たとえば、“Twitter の効果測定指標” というような考えが独り歩きをしてしまうようなコトは、ほとんど見受けられないし、Twitter 単体で何かをやっていくというコトも、あまり無い。仮にソーシャル メディア上の窓口もといチャネルが Twitter だけだったとしても、必ず、いわゆる Owned Media に位置する、自前のサイトとの連携は密接なモノであるコトがほとんどだったりする。
つまり、ソーシャル メディア単体で突っ走っていく施策自体が、ほとんど無いのだ。
こういった考えが、しっかりと根付いているため、当然施策運営の細かいところなども、かなり日本で考えられているそれとは異なってくる (かつ本質的である) 部分が多い。次回以降は、ソレを中心に書き残していこうと思う。

コミュニケーション>チャネル・メディア>ツール
すなわち、戦略>戦術>戦法という思考が定着している組織は強い
日本は戦法に強いんですが、特にヨーロッパ(とその影響を受けているアメリカ)および中国は戦略に強い印象あり
Posted by: 山本@五反田 | 2010/06/08 at 12:27
山本@五反田さん>
実際、日本でも、戦法もといツールやプラットフォーム単位でのアプローチの仕方は、色々と考えられているように思えます。ただ、おっしゃる通りで、一方で戦術、ましてや戦略になってくると、その差がかなり際立って見えたというのが、率直な感想でした。このへん、かなり難しいところではありますね…。
Posted by: クマムラゴウスケ | 2010/06/08 at 13:35
戦略的発想については、功罪言われているビジネススクールがプラスに作用してると思われる。
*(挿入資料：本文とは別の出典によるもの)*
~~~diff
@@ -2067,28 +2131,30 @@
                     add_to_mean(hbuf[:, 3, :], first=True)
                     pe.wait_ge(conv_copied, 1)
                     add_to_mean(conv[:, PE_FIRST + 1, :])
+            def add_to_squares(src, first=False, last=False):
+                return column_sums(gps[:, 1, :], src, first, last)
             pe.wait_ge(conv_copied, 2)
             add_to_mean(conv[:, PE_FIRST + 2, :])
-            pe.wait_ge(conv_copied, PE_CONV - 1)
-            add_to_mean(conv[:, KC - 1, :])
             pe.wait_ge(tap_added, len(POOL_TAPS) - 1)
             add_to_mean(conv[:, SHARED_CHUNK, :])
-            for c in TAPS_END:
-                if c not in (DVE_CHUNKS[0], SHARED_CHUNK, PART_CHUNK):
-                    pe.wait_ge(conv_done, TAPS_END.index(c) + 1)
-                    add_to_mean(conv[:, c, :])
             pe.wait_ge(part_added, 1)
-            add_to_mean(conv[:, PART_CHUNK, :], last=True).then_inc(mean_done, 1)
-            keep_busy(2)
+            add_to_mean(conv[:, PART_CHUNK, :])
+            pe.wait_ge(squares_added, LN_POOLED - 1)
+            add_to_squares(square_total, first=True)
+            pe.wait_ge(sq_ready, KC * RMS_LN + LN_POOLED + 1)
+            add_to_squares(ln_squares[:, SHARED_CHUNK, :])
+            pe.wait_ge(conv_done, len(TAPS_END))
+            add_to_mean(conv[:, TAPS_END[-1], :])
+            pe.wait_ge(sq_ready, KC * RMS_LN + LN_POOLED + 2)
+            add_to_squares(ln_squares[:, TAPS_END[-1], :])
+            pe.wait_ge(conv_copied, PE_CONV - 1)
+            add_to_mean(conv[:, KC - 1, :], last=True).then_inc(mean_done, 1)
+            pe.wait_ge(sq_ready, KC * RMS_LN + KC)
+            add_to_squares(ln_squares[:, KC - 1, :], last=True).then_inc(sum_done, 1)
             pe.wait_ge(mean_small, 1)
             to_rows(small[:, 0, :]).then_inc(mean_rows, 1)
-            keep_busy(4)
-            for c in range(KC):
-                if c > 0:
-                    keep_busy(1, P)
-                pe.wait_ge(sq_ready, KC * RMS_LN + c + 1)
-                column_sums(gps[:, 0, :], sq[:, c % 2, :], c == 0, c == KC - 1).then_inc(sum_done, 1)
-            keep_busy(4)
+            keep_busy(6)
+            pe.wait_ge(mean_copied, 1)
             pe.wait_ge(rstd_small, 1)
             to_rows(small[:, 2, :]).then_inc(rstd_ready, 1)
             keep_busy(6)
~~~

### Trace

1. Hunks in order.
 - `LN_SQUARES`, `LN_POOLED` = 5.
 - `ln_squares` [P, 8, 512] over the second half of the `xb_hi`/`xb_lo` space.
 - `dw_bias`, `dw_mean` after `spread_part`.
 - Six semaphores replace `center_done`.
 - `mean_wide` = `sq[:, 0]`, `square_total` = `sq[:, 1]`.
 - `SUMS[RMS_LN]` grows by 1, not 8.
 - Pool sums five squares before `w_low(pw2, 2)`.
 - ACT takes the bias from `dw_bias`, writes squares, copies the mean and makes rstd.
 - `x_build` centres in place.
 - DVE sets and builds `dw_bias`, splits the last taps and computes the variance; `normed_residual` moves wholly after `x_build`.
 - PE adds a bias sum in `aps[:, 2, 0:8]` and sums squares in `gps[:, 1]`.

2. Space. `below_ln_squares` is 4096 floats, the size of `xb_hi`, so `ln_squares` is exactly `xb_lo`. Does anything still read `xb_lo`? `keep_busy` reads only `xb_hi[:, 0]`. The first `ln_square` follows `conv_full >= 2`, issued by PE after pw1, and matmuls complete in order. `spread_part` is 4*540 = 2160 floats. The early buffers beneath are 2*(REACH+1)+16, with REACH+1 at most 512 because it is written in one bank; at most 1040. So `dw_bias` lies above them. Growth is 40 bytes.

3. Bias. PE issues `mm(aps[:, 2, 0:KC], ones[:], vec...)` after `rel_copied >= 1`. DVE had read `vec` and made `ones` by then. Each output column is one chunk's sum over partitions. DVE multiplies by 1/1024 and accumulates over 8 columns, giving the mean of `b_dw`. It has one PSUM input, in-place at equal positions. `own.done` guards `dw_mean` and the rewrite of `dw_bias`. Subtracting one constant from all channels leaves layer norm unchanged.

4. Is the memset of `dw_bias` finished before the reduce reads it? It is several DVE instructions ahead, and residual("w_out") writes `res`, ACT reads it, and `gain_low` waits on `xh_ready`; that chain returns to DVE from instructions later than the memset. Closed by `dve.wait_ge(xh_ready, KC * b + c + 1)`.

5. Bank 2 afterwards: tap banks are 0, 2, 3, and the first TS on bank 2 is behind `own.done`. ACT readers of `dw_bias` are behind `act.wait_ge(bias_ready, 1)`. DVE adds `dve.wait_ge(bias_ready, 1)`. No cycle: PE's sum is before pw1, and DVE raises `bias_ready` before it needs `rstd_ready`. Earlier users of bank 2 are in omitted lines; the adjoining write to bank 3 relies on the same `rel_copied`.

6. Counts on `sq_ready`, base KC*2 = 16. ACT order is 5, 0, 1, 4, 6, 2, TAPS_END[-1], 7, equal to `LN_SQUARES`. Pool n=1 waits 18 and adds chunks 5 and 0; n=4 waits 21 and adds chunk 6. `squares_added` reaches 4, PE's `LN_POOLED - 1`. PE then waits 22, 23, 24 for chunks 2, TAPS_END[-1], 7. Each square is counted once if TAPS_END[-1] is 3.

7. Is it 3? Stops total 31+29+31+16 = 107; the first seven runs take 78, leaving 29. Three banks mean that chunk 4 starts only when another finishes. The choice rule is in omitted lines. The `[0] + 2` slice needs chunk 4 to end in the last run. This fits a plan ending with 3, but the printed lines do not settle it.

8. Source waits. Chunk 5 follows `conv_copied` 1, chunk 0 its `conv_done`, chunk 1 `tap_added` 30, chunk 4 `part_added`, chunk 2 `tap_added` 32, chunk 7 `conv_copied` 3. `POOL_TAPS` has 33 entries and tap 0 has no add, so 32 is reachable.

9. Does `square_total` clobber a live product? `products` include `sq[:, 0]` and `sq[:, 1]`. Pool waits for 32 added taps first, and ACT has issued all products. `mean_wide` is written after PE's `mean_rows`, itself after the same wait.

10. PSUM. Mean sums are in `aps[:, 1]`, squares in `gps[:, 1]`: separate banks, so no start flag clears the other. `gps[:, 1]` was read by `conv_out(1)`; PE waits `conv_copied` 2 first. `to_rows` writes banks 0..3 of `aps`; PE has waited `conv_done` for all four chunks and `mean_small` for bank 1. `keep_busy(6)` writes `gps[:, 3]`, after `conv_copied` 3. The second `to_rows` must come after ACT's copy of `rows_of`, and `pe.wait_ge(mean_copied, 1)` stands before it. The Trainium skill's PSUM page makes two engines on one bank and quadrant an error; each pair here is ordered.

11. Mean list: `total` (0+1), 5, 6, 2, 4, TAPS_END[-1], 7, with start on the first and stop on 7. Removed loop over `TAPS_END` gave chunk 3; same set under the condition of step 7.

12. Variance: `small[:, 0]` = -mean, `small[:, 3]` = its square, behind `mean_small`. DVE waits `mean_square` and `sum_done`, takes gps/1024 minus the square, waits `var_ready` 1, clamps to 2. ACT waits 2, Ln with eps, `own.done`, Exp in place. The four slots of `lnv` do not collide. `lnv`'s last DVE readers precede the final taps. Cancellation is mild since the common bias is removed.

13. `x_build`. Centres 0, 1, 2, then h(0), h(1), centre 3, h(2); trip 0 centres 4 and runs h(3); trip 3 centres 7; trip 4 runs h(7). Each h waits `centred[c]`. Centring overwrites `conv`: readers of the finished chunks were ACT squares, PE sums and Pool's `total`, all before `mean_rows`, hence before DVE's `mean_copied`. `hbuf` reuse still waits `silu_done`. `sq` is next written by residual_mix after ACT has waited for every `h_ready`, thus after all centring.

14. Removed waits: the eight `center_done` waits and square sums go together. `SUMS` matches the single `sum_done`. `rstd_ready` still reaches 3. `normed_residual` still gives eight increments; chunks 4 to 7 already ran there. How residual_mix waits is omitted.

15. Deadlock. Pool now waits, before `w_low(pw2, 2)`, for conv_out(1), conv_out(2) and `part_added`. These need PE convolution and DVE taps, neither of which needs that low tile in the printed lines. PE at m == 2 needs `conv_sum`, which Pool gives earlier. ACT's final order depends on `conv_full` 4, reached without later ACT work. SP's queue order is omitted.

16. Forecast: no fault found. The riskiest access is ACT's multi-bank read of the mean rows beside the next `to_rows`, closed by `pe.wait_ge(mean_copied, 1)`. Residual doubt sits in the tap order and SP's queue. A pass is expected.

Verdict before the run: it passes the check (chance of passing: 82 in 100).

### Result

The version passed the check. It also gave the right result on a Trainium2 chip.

ビジネスを大きくとらえてデザインする構築力の育成がめざされてる。(ポジショントーク 笑)
Posted by: Ywakabayashi | 2010/06/10 at 23:50
ビジネススクールで学んできた方ばかりが携わっているわけではないですが、確かにおっしゃる通りで、ビジネスを大きくとらえて、全体をデザインした上でのアプローチであることが、強く感じられました。これは、自分も学ばないと、と思った次第です。